Article summarizing software

One of the myriad ways that sophisticated software will help researchers is
to write short summaries of digital articles. Imagine succinct,
AI-generated summaries accompanying URLs in a search engine. Imagine
bookmarking a hundred relevant-looking articles for a research project and
siccing a summarizer on them to see which deserve a full read. Imagine
right-clicking on a paragraph of postmodern discourse, and selecting "cut
the crap" from a pop-up menu.

Gerald DeJong pioneered this kind of AI with FRUMP (Fast Reading
Understanding and Memory Program), a 1979 adaptation of Roger Schank's
script-based AI. FRUMP could read long newspaper stories and write
strikingly accurate short summaries. To see where this technology is
today, visit the Columbia Newsblaster, an AI news portal from Columbia
University's NLP (Natural Language Processing) Group. Newsblaster collects
news in real time from a dozen major free online sources, and breaks it
into general categories (e.g. U.S. World, Science) and specific topics
(e.g. stem cell research). Then it writes its own summary of the news on
each topic, and gives links to full stories for those who want to read
more. Judge for yourself, but I'm sure you'll find the auto-generated
summaries to be clear, accurate, and successful in distinguishing what's
central to a story from what's peripheral.
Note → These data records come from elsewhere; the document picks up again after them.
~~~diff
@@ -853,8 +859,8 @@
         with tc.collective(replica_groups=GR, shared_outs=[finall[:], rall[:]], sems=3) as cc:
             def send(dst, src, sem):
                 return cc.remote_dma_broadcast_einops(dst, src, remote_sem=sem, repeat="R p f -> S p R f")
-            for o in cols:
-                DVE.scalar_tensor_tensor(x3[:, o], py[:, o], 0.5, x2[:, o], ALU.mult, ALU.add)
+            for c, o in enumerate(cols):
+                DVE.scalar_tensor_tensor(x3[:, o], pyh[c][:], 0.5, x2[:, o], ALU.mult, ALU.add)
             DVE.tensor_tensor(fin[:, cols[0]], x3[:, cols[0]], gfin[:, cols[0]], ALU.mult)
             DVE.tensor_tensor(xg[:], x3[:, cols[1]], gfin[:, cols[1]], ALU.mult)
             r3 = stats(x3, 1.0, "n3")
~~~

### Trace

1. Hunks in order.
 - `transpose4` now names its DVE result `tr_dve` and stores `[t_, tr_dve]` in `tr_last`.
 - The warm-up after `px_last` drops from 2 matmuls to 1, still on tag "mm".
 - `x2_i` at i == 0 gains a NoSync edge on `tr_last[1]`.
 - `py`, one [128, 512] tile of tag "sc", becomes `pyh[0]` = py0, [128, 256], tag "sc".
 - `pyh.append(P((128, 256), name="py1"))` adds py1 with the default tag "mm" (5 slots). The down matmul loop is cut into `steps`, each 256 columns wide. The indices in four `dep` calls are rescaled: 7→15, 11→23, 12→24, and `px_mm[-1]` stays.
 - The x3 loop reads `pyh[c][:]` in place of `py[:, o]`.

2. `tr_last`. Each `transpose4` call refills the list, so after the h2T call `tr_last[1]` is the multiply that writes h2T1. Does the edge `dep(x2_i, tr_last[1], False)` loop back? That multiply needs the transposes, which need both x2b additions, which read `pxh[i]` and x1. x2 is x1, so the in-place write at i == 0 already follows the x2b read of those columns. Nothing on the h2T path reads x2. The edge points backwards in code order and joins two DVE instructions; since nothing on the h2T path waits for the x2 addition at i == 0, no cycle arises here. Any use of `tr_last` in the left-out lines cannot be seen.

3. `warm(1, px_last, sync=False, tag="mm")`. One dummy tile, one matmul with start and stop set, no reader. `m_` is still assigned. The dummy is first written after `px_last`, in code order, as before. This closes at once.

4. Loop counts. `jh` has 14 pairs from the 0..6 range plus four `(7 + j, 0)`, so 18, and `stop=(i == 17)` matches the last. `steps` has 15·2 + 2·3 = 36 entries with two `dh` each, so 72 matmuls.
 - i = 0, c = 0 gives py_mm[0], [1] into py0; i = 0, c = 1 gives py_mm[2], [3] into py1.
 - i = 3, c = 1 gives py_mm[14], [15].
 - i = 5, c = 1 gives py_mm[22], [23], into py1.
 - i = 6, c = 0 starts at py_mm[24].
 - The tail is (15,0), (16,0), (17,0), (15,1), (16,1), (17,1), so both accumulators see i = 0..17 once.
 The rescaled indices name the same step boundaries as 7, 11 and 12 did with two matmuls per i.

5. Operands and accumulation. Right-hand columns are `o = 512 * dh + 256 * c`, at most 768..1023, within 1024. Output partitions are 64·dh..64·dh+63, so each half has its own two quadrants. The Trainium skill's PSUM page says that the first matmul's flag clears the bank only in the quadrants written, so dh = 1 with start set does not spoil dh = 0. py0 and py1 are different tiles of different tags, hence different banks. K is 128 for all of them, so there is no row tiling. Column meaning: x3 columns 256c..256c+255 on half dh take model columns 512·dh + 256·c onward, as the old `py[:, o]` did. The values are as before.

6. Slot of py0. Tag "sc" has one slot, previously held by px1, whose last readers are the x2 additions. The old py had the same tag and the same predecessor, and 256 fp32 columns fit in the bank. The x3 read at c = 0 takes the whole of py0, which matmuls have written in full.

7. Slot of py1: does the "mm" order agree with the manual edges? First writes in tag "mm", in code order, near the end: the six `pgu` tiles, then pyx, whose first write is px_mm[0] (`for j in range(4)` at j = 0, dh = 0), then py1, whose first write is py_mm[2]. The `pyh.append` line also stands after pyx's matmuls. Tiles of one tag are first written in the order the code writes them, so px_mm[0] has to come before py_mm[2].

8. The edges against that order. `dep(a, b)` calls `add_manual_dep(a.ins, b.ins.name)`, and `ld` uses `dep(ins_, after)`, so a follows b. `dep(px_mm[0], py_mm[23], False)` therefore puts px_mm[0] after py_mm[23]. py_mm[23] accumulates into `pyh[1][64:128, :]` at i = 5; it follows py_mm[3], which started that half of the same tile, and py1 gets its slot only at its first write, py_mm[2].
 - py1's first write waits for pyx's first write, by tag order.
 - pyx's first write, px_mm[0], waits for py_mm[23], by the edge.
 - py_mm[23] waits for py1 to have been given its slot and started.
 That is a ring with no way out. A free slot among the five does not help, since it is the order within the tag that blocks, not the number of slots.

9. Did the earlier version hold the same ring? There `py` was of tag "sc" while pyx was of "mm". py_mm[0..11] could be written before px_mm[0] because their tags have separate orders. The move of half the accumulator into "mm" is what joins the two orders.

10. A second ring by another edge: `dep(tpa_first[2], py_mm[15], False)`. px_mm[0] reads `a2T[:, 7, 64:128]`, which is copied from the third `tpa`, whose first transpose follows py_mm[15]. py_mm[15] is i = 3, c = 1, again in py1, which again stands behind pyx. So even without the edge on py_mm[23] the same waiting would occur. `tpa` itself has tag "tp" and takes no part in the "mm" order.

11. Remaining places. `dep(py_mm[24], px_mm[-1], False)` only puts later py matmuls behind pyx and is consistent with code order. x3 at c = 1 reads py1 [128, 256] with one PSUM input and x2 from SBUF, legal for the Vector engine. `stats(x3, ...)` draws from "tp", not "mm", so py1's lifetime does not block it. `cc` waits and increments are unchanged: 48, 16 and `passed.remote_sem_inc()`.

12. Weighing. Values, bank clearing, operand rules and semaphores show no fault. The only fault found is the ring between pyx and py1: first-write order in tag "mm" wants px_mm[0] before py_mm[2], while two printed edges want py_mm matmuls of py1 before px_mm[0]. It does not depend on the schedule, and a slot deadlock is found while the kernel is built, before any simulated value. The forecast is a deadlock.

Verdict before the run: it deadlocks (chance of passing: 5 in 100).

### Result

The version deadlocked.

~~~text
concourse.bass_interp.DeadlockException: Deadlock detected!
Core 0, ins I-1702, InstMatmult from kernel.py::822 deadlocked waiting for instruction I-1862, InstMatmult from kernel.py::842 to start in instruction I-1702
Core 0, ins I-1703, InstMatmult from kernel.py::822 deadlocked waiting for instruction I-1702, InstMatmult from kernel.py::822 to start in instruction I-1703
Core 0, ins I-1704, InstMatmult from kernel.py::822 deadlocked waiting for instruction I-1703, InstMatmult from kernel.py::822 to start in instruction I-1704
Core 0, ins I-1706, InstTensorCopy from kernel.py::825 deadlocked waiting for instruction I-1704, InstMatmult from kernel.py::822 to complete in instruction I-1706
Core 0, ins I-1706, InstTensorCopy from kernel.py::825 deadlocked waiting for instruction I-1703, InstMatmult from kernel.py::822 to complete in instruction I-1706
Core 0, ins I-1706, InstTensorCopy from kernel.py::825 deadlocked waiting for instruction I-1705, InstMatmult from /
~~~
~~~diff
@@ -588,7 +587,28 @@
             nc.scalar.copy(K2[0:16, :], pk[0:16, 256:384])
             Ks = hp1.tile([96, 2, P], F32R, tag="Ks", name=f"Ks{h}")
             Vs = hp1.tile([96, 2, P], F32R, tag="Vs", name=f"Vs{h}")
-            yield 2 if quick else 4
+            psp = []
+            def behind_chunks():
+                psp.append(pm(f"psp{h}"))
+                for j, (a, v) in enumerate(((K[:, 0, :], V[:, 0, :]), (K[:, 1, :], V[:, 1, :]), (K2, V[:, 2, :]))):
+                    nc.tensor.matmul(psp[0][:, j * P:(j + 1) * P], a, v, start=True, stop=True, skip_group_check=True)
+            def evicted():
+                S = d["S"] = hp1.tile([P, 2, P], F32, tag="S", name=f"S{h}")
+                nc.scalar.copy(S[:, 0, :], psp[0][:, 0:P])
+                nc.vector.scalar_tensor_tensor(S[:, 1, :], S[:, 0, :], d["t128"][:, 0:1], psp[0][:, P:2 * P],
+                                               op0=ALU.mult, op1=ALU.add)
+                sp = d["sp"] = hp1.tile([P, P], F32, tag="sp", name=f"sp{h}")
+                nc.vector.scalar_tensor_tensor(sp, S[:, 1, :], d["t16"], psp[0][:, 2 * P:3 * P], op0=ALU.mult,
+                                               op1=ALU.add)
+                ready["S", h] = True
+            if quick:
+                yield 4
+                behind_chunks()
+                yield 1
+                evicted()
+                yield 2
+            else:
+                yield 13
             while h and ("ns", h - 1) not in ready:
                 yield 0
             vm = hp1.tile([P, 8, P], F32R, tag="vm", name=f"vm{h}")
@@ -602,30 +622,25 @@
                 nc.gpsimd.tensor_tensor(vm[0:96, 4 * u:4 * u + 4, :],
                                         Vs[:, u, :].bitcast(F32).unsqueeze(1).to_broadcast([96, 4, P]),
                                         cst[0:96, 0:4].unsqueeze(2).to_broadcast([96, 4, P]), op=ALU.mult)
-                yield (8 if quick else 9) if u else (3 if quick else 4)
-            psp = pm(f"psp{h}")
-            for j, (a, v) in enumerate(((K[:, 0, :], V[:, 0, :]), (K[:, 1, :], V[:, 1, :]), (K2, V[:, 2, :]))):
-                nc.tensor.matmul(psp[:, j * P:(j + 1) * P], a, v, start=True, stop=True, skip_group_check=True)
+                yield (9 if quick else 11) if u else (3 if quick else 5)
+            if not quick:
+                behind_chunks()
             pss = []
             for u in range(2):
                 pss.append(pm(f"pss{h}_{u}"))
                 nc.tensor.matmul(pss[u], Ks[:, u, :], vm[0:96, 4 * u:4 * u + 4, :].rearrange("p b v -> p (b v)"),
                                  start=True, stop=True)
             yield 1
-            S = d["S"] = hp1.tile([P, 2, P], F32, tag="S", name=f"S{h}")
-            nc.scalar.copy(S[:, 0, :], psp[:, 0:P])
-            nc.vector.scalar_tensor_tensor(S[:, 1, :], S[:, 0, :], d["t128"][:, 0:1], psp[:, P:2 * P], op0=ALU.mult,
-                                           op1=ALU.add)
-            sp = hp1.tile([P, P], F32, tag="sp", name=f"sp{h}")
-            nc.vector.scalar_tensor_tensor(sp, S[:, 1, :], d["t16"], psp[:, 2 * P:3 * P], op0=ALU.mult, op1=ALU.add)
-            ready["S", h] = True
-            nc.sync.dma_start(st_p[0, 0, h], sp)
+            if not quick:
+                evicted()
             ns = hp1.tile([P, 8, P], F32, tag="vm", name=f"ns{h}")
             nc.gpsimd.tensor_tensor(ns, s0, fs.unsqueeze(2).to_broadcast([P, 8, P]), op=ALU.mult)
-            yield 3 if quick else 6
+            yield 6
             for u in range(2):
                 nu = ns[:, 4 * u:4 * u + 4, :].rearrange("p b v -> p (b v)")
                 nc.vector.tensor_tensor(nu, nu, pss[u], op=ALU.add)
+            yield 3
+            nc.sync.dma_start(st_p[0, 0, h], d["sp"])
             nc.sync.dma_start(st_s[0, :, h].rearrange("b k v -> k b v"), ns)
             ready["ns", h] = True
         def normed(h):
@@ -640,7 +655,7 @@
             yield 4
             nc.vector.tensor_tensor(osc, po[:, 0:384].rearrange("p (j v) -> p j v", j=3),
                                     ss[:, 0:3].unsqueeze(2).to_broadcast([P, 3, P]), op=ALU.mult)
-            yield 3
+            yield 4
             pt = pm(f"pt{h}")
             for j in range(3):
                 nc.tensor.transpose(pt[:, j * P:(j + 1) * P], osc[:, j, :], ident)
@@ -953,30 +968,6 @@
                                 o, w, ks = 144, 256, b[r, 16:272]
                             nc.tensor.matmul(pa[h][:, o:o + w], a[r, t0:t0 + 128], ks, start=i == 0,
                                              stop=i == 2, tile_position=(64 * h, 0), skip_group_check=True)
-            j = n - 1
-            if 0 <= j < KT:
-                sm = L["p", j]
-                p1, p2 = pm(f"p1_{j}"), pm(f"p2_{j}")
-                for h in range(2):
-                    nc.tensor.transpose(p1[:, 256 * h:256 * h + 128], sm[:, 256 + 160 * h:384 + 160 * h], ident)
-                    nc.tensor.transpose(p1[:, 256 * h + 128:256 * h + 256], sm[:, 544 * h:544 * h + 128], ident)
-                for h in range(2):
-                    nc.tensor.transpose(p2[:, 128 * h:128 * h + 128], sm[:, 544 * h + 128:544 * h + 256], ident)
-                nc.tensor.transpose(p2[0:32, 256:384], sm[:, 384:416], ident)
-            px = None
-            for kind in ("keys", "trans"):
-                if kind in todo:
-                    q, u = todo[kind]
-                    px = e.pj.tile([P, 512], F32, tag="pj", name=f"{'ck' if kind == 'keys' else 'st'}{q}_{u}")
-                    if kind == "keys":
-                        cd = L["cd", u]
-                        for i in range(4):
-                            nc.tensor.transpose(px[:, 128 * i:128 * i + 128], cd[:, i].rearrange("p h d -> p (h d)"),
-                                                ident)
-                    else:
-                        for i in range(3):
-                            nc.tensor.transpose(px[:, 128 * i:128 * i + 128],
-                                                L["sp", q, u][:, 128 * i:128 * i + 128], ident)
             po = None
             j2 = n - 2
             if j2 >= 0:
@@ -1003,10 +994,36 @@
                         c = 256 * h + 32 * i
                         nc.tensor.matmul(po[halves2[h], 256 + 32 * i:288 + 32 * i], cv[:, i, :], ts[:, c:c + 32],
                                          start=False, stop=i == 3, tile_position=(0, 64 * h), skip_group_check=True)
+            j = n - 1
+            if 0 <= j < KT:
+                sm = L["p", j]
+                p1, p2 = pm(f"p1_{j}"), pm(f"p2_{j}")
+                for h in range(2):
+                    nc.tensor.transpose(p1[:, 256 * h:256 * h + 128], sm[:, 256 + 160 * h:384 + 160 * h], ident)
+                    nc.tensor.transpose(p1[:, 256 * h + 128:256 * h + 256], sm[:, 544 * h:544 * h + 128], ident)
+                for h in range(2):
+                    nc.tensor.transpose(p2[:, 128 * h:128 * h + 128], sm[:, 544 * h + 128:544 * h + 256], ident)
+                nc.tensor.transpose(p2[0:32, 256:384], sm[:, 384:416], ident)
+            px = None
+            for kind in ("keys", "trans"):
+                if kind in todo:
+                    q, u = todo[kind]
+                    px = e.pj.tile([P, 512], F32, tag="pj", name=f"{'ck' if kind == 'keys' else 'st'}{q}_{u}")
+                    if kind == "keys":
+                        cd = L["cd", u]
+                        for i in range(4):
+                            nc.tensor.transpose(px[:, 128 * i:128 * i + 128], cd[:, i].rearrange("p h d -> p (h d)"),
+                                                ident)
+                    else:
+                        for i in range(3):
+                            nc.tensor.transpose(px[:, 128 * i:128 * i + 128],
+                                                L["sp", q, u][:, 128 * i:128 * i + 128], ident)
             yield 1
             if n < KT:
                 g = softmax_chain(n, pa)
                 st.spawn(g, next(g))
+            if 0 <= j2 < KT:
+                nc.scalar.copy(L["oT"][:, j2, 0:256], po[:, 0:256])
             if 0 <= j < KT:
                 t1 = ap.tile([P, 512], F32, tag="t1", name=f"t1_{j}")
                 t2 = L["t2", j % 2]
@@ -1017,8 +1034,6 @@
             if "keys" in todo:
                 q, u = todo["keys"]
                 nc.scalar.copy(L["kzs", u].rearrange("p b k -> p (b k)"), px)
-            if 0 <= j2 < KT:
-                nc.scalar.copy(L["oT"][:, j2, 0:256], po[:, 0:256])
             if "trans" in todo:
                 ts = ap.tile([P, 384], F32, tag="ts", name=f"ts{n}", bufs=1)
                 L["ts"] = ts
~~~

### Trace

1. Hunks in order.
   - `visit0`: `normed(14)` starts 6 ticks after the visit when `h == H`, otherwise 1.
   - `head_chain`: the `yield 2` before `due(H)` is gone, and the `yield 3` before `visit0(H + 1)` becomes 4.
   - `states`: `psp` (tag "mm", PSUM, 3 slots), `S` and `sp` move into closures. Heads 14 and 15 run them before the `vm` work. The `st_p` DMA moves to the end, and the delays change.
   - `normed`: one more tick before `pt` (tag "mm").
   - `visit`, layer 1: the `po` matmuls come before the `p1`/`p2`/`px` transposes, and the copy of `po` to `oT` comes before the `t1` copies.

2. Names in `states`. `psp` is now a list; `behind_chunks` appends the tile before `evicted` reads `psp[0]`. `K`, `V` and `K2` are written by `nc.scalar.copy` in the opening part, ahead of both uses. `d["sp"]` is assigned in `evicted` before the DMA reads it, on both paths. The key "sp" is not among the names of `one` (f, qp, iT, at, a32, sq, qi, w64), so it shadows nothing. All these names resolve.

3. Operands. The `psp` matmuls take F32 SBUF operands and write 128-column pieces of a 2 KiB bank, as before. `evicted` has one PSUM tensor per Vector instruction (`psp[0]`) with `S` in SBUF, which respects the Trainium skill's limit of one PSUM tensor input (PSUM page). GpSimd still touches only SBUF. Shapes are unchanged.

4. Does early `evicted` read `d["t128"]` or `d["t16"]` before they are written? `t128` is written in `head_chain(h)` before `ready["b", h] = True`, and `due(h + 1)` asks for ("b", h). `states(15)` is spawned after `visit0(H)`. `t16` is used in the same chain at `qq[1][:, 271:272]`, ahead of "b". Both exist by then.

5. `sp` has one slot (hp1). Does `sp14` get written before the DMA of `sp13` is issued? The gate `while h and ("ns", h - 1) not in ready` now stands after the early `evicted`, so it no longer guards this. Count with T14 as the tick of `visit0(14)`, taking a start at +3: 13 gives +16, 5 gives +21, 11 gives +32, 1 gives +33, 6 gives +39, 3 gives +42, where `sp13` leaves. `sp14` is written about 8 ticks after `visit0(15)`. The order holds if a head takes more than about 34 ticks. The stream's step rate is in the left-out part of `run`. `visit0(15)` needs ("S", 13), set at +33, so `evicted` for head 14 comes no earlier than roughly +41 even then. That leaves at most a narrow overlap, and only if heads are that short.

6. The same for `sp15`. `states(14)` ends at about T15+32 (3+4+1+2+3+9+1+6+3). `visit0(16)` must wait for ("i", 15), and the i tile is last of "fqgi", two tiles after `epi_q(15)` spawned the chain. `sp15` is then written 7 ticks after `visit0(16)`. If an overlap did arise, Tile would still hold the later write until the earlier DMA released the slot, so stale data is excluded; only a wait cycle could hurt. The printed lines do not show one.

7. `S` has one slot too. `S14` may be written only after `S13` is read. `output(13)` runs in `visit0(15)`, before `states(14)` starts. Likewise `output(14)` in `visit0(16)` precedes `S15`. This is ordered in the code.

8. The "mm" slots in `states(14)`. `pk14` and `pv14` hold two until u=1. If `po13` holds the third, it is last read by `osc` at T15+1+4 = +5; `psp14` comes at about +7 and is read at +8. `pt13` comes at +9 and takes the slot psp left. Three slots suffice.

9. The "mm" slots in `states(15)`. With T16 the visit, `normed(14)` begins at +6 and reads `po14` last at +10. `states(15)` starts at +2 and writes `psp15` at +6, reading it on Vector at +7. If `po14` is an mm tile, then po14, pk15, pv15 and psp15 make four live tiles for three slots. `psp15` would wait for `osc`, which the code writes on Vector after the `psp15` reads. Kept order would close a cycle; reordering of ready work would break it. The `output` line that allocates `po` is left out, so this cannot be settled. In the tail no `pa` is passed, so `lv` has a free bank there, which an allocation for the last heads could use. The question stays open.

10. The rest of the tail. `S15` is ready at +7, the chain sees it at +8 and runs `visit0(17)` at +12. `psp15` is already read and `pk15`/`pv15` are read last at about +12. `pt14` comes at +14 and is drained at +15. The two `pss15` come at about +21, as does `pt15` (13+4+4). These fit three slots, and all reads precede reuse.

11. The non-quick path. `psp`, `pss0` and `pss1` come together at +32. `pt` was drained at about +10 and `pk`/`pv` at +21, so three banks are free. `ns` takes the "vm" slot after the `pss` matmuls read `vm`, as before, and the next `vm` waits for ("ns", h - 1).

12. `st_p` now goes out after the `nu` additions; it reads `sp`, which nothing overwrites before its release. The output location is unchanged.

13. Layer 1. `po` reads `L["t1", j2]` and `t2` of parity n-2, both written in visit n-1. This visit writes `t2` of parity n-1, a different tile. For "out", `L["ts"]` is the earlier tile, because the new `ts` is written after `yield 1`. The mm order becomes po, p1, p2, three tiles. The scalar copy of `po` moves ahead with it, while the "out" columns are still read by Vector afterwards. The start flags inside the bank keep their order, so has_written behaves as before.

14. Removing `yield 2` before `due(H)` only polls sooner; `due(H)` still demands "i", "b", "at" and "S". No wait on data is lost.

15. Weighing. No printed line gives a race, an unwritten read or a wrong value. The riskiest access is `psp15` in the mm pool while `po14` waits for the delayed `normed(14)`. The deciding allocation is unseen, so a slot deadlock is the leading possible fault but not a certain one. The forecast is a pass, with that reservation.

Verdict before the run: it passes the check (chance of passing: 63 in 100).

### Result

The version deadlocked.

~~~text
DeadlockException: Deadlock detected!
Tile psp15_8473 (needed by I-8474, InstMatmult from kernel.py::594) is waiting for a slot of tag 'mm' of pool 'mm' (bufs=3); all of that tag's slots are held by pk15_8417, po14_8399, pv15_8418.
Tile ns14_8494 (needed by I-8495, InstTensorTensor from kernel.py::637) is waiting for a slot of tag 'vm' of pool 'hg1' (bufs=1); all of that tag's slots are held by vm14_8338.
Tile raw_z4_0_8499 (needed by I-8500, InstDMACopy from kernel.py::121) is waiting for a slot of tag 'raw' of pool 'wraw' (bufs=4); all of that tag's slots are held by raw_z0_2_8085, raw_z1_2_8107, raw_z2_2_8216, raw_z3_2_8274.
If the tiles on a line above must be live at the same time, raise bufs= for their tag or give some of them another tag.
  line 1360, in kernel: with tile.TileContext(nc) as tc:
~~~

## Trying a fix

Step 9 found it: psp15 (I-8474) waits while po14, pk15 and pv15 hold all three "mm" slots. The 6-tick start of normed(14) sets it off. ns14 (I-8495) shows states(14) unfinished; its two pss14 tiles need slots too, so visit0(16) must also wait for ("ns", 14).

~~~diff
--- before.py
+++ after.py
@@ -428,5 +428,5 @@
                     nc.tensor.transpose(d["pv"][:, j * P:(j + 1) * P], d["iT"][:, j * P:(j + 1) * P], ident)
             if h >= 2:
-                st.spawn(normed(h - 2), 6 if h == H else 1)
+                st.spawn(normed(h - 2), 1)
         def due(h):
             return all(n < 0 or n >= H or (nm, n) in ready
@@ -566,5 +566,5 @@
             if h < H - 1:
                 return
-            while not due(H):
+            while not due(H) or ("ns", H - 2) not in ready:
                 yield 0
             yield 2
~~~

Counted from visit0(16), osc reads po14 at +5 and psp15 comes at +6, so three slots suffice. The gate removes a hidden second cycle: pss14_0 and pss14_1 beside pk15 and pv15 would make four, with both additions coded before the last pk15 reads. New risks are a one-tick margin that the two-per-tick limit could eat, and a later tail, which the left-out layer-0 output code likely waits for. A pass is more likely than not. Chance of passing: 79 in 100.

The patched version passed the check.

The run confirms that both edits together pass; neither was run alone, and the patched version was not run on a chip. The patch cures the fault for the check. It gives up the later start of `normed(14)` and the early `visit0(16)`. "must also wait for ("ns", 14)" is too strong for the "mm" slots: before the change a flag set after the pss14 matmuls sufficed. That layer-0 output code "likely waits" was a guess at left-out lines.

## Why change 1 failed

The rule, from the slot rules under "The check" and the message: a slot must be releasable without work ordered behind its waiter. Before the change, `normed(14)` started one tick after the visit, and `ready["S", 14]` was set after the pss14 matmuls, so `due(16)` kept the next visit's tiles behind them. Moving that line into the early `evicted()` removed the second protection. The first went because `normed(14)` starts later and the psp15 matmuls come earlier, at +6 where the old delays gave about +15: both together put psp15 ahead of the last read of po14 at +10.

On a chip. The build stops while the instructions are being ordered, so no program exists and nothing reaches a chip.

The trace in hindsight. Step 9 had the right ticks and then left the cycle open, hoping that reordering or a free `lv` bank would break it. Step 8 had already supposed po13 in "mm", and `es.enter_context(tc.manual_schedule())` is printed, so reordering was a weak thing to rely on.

Apart from the intelligent software, a summarizing service like Newsblaster
depends on the availability of free online content to harvest as data for
the software. Imagine a "Researchblaster" for your discipline, harvesting
the growing number of free, online, full-text articles, and offering
accurate summaries organized by category and topic. The Columbia NLP Group
is working on such a system for the field of medicine.

Columbia Newsblaster
http://www.cs.columbia.edu/nlp/newsblaster/

Columbia Natural Language Processing Group
http://www.cs.columbia.edu/nlp/index.html

Papers from the Columbia NLP Group on summarizing medical articles
http://www.cs.columbia.edu/~noemie/papers/was01.pdf
http://www.cs.columbia.edu/~pablo/community/nlp/ISMB2001disambiguation.pdf
http://www.cs.columbia.edu/~pablo/community/nlp/klavans_amia00.pdf

Stephen Wan's resources on Automatic Text Summarization, including a
history of the field, list of projects, glossary, and bibliography
http://www.ics.mq.edu.au/~swan/summarization/index.htm

* Postscript. Does anyone know of free online research sites in any field
that already run summarizing software? How about freely available
summarizing software capable of taking web content as data?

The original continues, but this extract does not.